The difference considered to be negligible.
Nevertheless, one have to distinguish native prepared statements from the general idea of a prepared statement.
The former is just a form of running queries supported by most of DBMS, explained here. Its usage can be questioned.
The latter is a general idea of substituting actual data with a placeholder, implying further processing of the substituted data. It is widely used in programming, a well-known printf()
function is an example. And this latter approach have to be ALWAYS used to run a query against a database, no matter if it is backed by native prepared statements or not. Because:
- prepared statement makes proper formatting (or handling) inevitable.
- prepared statement does proper formatting (or handling) in the only proper place - right before query execution, not somewhere else, so, our safety won't rely on such unreliable sources like
- some PHP 'magic' feature which rather spoils the data than make it safe.
- good will of one (or several) programmers, who can decide to format (or not to format) our variable somewhere in the program flow. That's the point of great importance.
- prepared statement affects the very value that is going into query, but not the source variable, which remains intact and can be used in the further code (to be sent via email or shown on-screen).
- prepared statement can make application code dramatically shorter, doing all the formatting behind the scenes (*only if driver permits).

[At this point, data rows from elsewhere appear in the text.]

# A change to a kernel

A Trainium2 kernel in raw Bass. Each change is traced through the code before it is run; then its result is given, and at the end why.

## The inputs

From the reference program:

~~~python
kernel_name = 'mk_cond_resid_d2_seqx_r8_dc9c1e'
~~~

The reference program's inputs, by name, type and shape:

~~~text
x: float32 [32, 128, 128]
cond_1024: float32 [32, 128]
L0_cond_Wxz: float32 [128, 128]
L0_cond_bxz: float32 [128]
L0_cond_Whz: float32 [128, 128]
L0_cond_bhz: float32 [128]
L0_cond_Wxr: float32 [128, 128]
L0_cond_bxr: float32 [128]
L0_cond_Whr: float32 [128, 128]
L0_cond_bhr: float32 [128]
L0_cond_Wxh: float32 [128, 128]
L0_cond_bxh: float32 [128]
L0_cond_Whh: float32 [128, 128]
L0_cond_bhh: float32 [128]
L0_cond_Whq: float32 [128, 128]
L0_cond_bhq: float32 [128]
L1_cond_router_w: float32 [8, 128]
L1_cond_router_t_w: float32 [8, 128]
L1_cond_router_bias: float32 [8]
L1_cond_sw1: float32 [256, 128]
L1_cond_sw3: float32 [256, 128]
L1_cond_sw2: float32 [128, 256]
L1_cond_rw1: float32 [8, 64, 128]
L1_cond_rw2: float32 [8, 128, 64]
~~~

So, even if you consider not using native prepared statements (which is quite okay), you have to always create your queries using placeholders instead of the actual data. For this purpose you can use PDO, which works exactly as described above - by default it just emulate prepares, means regular SQL query being created out prepared query and data, and then run against database.
However, PDO lacks support for many important data types, such as identifier or an array - thus it makes you unable to always use placeholders and thus makes an injection quite possible. Luckily, safeMysql has placeholders for the every data type and allows you to run queries safely.